Stored data entries:
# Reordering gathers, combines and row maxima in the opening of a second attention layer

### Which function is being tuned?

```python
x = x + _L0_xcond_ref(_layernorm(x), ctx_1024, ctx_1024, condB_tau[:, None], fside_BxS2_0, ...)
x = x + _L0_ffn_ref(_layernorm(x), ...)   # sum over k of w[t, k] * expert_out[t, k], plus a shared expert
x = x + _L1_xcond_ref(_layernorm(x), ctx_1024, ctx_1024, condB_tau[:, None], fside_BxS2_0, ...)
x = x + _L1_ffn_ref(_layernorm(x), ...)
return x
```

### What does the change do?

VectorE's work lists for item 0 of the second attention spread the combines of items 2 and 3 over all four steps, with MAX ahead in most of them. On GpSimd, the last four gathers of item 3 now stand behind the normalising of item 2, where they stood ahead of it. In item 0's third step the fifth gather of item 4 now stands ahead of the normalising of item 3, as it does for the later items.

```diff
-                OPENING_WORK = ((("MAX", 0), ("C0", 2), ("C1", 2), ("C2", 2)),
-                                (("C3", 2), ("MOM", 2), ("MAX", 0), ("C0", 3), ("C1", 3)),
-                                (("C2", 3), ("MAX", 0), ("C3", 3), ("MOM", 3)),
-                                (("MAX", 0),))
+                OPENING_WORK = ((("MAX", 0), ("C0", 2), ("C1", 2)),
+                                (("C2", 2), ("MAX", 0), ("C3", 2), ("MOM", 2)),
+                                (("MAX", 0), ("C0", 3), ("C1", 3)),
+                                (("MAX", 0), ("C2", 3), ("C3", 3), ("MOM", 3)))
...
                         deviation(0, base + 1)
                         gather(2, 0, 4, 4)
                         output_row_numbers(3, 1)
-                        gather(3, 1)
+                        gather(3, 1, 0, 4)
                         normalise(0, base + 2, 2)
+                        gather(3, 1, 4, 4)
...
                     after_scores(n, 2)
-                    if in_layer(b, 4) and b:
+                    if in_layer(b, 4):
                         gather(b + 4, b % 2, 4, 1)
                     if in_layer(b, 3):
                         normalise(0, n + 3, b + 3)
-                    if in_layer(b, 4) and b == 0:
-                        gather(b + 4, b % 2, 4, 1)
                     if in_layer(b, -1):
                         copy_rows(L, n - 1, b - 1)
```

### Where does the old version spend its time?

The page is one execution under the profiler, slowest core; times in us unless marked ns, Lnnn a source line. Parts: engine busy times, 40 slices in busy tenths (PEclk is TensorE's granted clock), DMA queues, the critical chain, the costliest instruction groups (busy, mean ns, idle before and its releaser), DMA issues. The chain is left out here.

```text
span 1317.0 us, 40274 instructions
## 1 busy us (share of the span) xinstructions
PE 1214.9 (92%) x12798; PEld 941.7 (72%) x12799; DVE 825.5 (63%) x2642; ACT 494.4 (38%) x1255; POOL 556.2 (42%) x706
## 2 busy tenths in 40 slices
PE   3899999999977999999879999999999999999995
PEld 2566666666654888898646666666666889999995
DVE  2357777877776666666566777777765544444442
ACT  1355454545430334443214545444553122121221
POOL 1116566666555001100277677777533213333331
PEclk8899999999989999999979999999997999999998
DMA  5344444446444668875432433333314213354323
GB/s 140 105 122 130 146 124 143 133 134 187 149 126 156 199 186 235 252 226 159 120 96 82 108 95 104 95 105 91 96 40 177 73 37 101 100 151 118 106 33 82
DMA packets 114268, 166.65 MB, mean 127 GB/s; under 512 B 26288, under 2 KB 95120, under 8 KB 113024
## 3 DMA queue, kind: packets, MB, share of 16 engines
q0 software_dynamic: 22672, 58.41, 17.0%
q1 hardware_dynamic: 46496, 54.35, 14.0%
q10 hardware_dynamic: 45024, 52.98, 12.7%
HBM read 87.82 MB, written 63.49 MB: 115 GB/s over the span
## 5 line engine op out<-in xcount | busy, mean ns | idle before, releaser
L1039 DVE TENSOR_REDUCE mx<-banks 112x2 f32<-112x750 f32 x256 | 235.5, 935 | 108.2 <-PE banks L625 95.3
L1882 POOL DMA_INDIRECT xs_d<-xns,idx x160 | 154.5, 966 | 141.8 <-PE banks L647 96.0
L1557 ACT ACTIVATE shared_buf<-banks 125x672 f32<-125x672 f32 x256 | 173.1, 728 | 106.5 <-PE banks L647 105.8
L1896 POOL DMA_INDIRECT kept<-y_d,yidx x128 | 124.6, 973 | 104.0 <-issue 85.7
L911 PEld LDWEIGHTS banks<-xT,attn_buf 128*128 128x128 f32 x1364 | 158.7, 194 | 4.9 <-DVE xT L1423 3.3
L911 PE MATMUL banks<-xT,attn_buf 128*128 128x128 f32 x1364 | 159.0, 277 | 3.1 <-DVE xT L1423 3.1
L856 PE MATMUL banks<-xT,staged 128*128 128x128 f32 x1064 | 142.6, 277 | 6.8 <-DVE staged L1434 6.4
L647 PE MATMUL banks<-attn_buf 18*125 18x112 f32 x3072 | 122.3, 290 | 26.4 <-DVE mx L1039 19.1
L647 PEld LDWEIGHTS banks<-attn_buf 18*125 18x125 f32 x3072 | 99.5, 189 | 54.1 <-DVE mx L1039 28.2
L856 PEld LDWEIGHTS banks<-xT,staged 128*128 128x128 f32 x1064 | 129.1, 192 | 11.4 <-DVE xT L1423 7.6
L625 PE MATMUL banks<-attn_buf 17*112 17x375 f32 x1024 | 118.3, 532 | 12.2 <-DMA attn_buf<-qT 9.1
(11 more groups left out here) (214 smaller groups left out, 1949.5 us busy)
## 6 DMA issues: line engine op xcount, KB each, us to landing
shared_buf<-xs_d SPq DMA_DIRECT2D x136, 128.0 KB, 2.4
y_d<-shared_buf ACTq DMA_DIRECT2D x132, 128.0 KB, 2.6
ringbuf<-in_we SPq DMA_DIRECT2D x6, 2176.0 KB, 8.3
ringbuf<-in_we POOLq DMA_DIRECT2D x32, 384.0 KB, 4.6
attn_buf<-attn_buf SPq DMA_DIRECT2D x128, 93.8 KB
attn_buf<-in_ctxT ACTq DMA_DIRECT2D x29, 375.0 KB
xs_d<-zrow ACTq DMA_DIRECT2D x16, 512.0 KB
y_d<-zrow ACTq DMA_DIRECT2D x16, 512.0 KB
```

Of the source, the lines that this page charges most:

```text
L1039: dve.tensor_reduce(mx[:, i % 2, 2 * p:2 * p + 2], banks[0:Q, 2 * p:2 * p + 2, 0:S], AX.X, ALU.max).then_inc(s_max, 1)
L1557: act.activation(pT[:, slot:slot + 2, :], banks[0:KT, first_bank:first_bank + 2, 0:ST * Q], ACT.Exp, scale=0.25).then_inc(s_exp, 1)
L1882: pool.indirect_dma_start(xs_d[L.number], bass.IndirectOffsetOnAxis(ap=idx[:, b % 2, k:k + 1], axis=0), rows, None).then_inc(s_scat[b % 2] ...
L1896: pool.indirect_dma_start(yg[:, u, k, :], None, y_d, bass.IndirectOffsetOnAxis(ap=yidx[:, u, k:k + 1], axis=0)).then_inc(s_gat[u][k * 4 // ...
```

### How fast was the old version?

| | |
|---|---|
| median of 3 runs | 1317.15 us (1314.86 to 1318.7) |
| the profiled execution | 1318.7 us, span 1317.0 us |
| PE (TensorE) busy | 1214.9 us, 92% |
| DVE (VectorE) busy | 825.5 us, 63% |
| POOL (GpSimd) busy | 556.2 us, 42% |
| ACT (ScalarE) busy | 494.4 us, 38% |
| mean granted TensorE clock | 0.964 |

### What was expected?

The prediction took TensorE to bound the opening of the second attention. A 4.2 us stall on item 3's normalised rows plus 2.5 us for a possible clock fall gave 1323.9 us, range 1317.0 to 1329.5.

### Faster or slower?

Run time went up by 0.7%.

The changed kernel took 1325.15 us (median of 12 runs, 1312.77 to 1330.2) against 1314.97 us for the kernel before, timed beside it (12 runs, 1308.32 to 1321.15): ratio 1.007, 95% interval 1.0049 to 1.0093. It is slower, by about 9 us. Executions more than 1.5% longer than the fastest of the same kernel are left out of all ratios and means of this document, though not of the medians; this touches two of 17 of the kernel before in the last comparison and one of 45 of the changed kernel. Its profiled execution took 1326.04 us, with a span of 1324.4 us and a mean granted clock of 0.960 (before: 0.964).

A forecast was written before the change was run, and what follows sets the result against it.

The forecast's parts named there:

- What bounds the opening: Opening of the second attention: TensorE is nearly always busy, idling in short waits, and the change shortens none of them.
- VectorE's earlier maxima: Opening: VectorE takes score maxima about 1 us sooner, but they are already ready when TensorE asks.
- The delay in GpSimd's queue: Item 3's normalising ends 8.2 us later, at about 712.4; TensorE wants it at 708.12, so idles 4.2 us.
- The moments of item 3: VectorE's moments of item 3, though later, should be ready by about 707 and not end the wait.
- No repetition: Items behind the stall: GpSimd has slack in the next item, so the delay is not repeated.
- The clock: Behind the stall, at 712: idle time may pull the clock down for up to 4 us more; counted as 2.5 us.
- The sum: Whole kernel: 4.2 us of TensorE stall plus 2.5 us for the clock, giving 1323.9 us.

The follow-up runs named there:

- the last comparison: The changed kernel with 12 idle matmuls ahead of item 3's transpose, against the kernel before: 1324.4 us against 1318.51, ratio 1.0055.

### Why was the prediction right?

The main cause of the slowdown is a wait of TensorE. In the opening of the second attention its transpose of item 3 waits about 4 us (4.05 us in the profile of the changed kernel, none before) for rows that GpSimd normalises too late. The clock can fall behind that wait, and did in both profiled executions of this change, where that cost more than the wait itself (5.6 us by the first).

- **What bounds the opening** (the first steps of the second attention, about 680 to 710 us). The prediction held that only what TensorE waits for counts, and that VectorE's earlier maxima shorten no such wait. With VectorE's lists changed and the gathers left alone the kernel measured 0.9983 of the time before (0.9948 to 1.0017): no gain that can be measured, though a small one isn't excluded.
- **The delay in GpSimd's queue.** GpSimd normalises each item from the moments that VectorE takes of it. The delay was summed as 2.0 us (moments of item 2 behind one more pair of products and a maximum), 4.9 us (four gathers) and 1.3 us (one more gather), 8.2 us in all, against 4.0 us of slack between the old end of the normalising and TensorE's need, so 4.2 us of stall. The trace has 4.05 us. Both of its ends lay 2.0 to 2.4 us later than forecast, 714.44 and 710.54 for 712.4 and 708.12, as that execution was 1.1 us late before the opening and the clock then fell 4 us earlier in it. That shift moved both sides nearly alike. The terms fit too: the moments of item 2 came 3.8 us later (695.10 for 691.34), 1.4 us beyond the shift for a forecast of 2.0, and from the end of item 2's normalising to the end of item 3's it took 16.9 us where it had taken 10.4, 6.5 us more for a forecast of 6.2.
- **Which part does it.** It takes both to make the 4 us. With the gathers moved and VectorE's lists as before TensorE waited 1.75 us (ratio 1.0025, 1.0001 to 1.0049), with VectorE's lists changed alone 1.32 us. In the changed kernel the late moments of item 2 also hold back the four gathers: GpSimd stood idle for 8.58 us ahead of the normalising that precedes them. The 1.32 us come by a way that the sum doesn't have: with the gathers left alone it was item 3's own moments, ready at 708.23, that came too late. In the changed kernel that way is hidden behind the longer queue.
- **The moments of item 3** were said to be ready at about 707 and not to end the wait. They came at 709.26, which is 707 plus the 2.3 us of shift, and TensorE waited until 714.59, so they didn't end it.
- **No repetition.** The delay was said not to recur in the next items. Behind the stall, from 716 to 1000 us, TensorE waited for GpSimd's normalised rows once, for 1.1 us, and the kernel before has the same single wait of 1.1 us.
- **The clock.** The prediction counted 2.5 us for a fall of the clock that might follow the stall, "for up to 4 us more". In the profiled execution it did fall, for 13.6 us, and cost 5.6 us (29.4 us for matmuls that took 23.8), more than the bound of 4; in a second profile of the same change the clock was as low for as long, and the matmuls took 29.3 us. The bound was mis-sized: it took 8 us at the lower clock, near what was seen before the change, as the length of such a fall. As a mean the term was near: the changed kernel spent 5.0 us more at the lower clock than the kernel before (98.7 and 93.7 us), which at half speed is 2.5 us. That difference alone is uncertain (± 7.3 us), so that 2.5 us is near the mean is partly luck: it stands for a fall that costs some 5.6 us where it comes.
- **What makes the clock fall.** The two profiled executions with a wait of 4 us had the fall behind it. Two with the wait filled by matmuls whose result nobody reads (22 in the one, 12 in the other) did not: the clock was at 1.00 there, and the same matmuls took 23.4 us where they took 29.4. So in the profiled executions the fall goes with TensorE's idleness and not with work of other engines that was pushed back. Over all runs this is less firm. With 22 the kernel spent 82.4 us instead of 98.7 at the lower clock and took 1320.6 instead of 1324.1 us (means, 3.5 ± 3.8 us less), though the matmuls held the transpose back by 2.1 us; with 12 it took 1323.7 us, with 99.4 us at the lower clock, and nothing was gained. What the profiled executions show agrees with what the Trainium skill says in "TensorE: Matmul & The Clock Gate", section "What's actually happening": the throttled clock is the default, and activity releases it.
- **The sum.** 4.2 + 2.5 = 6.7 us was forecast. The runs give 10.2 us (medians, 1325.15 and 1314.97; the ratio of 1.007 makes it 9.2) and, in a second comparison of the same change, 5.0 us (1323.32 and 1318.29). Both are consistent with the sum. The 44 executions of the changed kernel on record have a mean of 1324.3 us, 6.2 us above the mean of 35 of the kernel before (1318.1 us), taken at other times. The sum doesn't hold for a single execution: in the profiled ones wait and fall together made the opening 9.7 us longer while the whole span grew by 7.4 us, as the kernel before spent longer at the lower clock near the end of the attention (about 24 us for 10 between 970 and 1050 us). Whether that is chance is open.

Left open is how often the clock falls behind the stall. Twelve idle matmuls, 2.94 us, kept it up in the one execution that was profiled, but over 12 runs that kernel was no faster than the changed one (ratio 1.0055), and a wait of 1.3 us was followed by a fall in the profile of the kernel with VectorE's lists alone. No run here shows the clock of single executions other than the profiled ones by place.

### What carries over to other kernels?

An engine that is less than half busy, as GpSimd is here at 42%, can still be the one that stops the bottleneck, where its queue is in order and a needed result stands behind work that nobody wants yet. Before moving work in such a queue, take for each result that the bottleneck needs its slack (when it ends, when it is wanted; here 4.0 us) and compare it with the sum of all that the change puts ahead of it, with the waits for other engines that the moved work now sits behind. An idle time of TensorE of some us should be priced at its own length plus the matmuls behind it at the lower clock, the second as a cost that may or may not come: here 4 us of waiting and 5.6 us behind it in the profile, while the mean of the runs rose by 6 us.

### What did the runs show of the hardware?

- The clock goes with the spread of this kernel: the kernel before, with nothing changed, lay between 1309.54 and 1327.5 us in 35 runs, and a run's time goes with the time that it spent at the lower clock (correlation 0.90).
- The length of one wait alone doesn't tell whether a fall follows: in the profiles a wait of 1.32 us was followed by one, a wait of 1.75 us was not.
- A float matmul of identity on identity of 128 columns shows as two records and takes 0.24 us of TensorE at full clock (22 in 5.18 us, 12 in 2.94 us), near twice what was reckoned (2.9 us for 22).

▶ Exercise:
Work through the entries, filtering for the string "there", and copy each line that holds it.

▶ Completed task:
The forecast's parts named there:
The follow-up runs named there:
- **What makes the clock fall.** The two profiled executions with a wait of 4 us had the fall behind it. Two with the wait filled by matmuls whose result nobody reads (22 in the one, 12 in the other) did not: the clock was at 1.00 there, and the same matmuls took 23.4 us where they took 29.4. So in the profiled executions the fall goes with TensorE's idleness and not with work of other engines that was pushed back. Over all runs this is less firm. With 22 the kernel spent 82.4 us instead of 98.7 at the lower clock and took 1320.6 instead of 1324.1 us (means, 3.5 ± 3.8 us less), though the matmuls held the transpose back by 2.1 us; with 12 it took 1323.7 us, with 99.4 us at the lower clock, and nothing was gained. What the profiled executions show agrees with what the Trainium skill says in "TensorE: Matmul & The Clock Gate", section "What's actually happening": the throttled clock is the default, and activity releases it.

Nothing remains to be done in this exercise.